OpenAI has launched a web crawler to ‘potentially’ improve the future models, the company announced in a blog post. The reference to future models here doesn’t necessarily means GPT-5. The company may use it to make improvements in GPT-4 as well.
After facing criticism for scraping paywalled content from various prominent publications—some of which are actively seeking ways to challenge the company—OpenAI has announced that their newly launched web crawler will be configured to filter out sources that demand paywall access. It will also eliminate sources that are recognized for collecting personally identifiable information (PII) or containing text that violates OpenAI’s policies.

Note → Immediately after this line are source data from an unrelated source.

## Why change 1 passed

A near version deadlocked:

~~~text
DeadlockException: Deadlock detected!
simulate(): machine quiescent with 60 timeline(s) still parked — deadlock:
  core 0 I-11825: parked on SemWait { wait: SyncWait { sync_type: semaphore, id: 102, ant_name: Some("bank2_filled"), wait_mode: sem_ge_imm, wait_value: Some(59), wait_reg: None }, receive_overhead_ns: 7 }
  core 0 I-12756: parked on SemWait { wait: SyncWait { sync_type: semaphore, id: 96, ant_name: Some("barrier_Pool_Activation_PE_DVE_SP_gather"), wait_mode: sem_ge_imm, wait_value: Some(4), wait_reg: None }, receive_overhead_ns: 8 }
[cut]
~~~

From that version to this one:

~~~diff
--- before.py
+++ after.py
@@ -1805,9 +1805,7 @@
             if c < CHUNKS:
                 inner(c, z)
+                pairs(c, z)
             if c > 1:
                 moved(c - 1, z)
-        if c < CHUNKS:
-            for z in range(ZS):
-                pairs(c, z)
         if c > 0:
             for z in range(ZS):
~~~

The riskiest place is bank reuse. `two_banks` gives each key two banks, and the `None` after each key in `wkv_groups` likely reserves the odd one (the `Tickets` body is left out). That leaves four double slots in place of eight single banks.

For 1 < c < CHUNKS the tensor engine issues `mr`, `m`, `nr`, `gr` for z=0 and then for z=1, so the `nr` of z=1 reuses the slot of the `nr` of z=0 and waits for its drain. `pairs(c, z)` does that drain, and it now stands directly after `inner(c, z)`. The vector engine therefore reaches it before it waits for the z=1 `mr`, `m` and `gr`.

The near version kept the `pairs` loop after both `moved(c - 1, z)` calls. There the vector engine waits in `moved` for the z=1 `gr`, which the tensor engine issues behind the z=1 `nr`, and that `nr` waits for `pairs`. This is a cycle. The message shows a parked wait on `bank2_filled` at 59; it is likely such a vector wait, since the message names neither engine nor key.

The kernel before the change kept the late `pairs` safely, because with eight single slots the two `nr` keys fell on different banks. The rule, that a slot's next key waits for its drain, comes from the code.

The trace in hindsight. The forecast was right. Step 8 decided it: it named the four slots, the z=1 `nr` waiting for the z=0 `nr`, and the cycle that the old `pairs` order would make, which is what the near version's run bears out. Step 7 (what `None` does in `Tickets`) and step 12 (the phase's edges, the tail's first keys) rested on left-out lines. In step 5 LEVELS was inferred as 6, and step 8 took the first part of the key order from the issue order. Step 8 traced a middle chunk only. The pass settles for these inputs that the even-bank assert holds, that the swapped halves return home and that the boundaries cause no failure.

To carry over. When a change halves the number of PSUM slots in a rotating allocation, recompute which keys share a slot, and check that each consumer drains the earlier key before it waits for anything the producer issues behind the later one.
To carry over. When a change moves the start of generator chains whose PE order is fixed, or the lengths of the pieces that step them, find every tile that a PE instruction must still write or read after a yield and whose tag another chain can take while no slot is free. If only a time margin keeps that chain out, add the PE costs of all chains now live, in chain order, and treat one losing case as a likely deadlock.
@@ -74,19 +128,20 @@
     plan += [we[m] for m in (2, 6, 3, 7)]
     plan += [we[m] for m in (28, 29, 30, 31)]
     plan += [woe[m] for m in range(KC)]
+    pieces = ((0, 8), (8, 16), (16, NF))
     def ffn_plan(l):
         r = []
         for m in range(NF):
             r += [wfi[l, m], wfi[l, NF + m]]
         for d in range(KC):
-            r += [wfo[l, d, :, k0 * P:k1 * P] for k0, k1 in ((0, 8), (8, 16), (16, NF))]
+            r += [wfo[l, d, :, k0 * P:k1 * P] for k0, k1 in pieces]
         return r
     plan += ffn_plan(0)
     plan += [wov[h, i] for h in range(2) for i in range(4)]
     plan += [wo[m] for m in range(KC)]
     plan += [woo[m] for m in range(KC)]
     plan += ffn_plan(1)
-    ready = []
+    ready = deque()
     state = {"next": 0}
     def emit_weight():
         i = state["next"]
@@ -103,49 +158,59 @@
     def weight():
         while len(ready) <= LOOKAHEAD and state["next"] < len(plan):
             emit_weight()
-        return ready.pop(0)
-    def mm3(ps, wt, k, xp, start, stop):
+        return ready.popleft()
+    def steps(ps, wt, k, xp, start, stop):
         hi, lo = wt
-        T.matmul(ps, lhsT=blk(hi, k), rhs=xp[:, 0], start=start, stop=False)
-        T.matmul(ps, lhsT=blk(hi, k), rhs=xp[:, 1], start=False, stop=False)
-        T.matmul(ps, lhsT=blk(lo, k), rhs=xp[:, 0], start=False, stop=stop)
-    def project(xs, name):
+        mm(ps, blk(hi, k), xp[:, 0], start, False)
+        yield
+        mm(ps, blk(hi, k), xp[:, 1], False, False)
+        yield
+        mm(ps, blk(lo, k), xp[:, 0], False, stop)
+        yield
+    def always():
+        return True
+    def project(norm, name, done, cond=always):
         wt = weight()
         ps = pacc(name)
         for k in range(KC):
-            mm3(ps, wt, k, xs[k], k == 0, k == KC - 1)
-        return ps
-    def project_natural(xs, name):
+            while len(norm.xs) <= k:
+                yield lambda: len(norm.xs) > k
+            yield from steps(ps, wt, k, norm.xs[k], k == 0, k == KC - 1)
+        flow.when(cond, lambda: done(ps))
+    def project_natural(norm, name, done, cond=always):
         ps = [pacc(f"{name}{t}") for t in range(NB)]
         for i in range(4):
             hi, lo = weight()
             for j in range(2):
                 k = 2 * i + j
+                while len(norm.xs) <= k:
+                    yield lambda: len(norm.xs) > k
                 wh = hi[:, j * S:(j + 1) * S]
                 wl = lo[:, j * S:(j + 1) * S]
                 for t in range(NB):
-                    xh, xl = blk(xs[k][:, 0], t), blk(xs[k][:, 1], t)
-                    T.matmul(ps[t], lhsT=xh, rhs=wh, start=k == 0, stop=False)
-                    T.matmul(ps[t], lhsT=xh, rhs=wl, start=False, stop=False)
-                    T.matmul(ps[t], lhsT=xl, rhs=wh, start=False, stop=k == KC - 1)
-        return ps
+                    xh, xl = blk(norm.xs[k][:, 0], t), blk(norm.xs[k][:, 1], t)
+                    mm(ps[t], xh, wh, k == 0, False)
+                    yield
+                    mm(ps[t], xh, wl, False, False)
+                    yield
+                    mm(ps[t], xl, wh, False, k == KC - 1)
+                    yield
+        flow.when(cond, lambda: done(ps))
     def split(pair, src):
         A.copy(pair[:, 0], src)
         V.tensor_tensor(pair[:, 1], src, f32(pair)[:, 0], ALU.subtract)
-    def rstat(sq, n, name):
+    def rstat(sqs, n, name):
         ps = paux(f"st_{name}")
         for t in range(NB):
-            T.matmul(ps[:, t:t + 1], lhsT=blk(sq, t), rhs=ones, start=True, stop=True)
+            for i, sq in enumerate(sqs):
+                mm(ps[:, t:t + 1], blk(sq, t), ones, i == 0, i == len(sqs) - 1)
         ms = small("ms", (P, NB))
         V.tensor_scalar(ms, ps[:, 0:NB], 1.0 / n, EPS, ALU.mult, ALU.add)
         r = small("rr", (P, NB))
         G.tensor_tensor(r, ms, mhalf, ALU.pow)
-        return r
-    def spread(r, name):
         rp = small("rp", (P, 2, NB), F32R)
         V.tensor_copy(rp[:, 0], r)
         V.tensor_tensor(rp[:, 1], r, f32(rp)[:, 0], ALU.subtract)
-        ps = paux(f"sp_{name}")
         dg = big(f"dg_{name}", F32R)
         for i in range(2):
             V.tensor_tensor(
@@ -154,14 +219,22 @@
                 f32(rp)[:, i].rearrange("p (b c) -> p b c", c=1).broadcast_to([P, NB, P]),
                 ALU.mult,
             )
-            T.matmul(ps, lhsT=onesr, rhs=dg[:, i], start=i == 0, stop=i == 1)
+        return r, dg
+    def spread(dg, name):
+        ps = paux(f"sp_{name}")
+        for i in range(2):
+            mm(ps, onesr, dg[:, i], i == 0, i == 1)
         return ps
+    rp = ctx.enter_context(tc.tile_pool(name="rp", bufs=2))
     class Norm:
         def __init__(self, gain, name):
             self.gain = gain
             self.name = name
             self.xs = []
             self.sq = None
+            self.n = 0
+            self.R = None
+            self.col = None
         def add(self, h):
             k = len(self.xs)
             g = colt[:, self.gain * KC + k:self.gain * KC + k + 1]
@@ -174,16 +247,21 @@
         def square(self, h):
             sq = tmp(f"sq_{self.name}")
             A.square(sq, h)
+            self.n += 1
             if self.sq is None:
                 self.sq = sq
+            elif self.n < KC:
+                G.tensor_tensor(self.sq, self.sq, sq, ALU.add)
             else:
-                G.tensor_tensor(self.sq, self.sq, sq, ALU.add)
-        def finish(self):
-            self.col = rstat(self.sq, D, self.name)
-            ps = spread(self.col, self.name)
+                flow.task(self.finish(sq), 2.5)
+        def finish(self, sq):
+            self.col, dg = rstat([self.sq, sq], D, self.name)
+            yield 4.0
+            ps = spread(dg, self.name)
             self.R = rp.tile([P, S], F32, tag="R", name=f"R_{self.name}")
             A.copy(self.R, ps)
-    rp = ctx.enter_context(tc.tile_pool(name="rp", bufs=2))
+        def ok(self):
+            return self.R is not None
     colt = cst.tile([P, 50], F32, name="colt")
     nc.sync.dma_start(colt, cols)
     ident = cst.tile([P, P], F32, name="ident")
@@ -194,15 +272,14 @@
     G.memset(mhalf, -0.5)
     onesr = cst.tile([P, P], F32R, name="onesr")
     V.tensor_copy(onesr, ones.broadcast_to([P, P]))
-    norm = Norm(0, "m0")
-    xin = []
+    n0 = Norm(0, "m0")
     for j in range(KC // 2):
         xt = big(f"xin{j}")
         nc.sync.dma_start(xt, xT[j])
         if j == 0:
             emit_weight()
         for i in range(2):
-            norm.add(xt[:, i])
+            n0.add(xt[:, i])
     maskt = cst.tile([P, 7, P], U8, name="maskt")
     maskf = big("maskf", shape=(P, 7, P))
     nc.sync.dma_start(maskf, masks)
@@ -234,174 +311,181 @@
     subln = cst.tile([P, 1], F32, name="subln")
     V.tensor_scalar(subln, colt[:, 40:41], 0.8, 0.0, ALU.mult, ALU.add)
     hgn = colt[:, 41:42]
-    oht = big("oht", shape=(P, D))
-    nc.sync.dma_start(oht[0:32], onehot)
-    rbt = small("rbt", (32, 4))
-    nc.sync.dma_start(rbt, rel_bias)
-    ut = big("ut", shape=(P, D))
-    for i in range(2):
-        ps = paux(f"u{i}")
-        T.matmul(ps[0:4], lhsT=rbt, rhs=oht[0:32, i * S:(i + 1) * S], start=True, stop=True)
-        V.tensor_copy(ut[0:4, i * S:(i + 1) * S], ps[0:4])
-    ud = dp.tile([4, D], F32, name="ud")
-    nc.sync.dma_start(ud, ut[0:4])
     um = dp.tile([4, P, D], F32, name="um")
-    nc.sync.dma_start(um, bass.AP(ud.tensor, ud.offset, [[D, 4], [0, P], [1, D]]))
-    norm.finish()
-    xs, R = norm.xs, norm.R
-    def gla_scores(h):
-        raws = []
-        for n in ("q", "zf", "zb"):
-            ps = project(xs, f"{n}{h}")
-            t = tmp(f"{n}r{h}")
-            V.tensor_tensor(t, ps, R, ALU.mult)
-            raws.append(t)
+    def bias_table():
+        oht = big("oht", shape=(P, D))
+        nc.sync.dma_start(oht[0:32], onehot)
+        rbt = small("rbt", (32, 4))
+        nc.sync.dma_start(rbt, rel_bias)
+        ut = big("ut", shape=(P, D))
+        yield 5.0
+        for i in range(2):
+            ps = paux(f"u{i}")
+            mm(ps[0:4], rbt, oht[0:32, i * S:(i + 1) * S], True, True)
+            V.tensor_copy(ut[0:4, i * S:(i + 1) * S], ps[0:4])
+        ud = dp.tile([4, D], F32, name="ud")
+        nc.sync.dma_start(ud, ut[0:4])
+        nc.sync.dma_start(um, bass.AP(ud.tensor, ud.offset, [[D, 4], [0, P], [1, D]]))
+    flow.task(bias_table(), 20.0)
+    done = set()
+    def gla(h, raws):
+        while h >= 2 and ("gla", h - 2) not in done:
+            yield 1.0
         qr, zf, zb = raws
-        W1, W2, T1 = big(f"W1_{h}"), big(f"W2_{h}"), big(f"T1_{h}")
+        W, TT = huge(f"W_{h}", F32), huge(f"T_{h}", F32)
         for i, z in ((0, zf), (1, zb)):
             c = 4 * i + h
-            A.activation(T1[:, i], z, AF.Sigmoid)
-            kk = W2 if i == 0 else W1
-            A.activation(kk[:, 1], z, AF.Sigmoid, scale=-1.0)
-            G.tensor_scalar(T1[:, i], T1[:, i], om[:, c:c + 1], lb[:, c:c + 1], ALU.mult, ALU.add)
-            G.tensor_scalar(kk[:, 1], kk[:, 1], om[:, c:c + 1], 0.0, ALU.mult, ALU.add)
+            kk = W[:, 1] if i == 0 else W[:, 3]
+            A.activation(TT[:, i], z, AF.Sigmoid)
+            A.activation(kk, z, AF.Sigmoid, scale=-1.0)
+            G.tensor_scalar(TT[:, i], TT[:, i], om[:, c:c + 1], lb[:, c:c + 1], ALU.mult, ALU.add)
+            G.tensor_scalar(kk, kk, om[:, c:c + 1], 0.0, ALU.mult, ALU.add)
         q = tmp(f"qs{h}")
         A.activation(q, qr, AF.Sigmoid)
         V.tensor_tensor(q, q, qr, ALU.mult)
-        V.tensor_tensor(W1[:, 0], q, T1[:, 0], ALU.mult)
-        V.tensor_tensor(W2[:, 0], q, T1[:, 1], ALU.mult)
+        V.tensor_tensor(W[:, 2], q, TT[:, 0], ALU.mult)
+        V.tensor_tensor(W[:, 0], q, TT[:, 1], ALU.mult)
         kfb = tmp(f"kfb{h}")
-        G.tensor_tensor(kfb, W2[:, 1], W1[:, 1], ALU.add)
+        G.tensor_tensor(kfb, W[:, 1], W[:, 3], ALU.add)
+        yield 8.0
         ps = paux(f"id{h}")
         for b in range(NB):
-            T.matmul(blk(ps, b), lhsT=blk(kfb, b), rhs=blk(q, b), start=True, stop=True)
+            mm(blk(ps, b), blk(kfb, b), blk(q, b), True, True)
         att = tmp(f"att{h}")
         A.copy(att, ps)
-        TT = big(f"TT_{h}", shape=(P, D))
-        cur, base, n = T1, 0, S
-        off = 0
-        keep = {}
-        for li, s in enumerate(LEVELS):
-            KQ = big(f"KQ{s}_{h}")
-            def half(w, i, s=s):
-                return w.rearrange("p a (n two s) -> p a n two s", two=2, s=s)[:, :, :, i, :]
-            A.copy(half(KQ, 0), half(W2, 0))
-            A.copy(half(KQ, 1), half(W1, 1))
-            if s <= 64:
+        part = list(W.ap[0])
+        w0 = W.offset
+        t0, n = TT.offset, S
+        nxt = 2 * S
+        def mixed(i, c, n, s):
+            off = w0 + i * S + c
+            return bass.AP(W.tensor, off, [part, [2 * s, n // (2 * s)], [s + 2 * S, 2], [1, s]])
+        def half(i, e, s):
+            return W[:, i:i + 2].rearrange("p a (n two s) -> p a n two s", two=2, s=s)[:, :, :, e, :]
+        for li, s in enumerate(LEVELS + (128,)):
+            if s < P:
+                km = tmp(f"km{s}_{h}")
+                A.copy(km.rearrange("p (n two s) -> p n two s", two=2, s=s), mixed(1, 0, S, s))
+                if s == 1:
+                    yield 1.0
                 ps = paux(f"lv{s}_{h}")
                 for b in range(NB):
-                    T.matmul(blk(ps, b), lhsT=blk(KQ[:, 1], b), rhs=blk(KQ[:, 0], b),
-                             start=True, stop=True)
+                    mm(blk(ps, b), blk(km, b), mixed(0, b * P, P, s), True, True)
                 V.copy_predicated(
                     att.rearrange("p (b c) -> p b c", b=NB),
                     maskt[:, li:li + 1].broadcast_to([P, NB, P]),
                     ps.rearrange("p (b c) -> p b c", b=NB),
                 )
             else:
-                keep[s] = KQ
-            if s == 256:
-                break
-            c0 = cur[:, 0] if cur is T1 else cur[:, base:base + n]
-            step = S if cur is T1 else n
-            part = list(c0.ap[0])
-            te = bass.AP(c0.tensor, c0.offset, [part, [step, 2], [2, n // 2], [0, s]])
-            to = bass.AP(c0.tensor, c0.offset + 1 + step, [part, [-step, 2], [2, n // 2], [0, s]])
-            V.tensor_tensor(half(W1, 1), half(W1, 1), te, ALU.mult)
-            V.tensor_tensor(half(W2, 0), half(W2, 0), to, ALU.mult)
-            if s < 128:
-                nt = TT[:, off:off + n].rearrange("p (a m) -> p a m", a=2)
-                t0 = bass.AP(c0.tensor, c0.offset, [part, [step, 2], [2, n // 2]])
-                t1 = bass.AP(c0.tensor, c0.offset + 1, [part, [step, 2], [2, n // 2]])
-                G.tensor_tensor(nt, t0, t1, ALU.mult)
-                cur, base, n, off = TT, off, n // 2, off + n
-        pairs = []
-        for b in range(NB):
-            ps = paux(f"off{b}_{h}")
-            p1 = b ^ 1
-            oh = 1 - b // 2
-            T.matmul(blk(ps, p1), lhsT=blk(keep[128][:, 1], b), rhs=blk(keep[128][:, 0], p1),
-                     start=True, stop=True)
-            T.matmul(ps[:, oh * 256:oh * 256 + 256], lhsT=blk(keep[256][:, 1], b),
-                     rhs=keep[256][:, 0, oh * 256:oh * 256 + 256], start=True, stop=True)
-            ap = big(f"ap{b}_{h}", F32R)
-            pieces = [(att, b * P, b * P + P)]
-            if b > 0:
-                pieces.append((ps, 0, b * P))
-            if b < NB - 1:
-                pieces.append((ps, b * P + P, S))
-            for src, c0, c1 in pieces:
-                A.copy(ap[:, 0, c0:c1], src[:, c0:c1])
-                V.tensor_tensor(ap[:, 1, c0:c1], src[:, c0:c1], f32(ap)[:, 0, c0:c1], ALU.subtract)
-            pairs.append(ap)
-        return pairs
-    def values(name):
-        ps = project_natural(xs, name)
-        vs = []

“Allowing GPTBot to access your site can help AI models become more accurate and improve their general capabilities and safety,” stated the company in its announcement.
OpenAI has also provided instructions for website owners who wish to entirely prevent the GPTbot from crawling their websites. They also have the option to restrict access to specific areas of their websites while still permitting the crawler to scan the remaining content.
What is interesting here is that OpenAI has been scraping the internet for years, reportedly using Common Crawl, to train its large language models, without obtaining consent from the publishers or website owners. While technically publishers could have prevented this by making minor adjustments to their robots.txt files, few were aware that their data was being harvested for the purpose of training these large language models.
It remains to be seen whether the motivation for OpenAI to launch this crawler with controls for site owners stems from a desire to do good, pressure from various stakeholders, or something completely different.